Low Blood Sugar During Sleep
People with diabetes, particularly those using insulin or certain oral medications, can experience a drop in blood sugar below 70 mg/dL while sleeping. This condition, called nocturnal hypoglycemia, triggers a cascade of stress hormones designed to push glucose back up. One of the telltale signs is waking up with hot, clammy, or sweaty skin. You might also notice a headache, confusion, or shakiness upon waking. If you have diabetes and regularly wake up drenched, checking your blood sugar pattern overnight (with a continuous glucose monitor or a middle-of-the-night finger stick) can help clarify whether this is the cause.
Anxiety and Stress
Chronic stress and anxiety disorders keep the sympathetic nervous system in a heightened state, even during sleep. This elevated baseline means your body is more prone to triggering sweat responses with less provocation. People with generalized anxiety, PTSD, or panic disorder frequently report night sweats. The sweating itself can then worsen sleep anxiety, creating a self-reinforcing cycle. Nightmares and sleep-related panic attacks can produce intense, sudden episodes of drenching sweat that wake you abruptly.
When Night Sweats Signal Something Serious
In a small percentage of cases, persistent night sweats point to a more serious underlying condition. Lymphoma and other blood cancers are the malignancies most closely associated with night sweats. In lymphoma, the sweating is typically described as “drenching,” meaning you need to change your sheets or clothes. It often comes alongside other warning signs: unexplained weight loss, persistent fatigue, fevers without an obvious cause, and painless swelling of lymph nodes in the neck, armpits, or groin. These symptoms together are known as B-symptoms, and their combination is what raises clinical concern, not night sweats alone.

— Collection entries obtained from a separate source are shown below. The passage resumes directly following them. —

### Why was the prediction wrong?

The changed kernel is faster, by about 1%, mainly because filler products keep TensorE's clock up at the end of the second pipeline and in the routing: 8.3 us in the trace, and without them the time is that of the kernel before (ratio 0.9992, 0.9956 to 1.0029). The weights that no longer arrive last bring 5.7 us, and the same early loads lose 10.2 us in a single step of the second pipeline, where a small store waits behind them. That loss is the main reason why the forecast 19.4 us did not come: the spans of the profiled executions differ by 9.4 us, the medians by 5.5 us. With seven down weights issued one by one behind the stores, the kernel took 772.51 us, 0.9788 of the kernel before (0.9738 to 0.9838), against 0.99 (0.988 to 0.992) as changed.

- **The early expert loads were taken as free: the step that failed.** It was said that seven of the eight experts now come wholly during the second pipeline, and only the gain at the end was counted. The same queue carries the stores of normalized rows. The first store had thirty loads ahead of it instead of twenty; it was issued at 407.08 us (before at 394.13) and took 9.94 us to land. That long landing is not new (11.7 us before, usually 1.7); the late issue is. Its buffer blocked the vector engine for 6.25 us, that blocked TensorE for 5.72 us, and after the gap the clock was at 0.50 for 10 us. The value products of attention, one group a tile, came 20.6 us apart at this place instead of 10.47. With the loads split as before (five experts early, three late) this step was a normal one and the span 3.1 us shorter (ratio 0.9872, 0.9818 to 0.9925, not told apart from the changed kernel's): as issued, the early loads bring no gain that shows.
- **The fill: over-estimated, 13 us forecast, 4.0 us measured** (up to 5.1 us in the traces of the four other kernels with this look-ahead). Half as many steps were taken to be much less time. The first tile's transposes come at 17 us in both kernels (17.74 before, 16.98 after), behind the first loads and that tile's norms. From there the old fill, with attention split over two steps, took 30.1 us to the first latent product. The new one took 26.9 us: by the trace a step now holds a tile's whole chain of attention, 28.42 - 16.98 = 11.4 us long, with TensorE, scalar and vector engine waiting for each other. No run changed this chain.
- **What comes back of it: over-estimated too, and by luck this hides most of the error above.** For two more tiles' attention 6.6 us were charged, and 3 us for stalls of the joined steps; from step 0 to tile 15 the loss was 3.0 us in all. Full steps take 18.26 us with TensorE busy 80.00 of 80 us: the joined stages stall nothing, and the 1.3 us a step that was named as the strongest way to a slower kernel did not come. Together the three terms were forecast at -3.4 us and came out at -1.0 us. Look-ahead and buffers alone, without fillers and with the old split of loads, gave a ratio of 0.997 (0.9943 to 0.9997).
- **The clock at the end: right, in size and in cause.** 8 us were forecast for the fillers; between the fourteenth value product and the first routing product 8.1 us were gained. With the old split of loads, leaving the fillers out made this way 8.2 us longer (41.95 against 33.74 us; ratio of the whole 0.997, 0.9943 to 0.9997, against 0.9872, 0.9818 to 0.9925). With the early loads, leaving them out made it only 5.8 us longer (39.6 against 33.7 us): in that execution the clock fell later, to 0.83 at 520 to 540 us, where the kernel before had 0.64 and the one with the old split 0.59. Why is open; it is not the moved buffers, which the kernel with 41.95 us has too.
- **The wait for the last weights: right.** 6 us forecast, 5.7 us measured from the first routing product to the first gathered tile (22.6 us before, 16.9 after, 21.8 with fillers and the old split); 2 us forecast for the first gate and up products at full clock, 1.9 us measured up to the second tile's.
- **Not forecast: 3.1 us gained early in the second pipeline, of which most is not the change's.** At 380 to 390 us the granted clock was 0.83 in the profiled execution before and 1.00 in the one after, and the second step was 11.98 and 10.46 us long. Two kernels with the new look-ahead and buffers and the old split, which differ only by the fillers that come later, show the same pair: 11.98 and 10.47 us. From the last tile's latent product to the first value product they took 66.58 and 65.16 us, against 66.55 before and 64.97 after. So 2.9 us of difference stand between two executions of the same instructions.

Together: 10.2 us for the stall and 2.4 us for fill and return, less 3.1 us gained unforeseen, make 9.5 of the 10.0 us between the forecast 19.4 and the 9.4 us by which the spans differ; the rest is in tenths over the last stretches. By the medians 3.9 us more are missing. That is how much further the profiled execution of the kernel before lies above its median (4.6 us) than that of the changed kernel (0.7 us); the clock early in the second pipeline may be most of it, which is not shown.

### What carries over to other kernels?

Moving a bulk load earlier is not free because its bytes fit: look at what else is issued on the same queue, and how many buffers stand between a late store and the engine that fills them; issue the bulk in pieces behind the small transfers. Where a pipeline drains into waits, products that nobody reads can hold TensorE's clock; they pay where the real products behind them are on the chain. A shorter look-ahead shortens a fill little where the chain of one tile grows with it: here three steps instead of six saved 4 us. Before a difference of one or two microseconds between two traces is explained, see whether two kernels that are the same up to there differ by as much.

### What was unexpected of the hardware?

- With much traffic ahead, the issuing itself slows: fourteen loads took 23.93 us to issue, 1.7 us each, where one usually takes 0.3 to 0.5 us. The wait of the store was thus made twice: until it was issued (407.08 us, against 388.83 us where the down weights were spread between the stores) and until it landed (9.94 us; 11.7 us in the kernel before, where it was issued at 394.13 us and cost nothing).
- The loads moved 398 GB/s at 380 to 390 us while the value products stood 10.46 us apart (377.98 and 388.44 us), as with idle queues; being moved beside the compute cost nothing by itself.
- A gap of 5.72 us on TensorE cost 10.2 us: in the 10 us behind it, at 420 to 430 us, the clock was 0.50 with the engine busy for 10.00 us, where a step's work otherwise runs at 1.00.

Other serious causes include autoimmune conditions, where the same inflammatory signaling molecules involved in infection can drive sweating even without a pathogen present.
Patterns Worth Paying Attention To
A single night of sweating after a spicy meal or a warm bedroom rarely means anything. The patterns that warrant attention include night sweats that occur regularly over weeks, sweats severe enough to interrupt your sleep, and sweats accompanied by fever, unexplained weight loss, a persistent cough, localized pain, or diarrhea. Night sweats that begin months or years after menopause symptoms have ended also deserve a closer look, since the hormonal explanation no longer fits.
Keeping a brief log can be genuinely useful. Track when the sweats happen, how severe they are, what medications you’re taking, what you ate or drank before bed, and whether you have any accompanying symptoms. This kind of record makes it far easier for a clinician to narrow down the cause quickly rather than running broad, unfocused testing.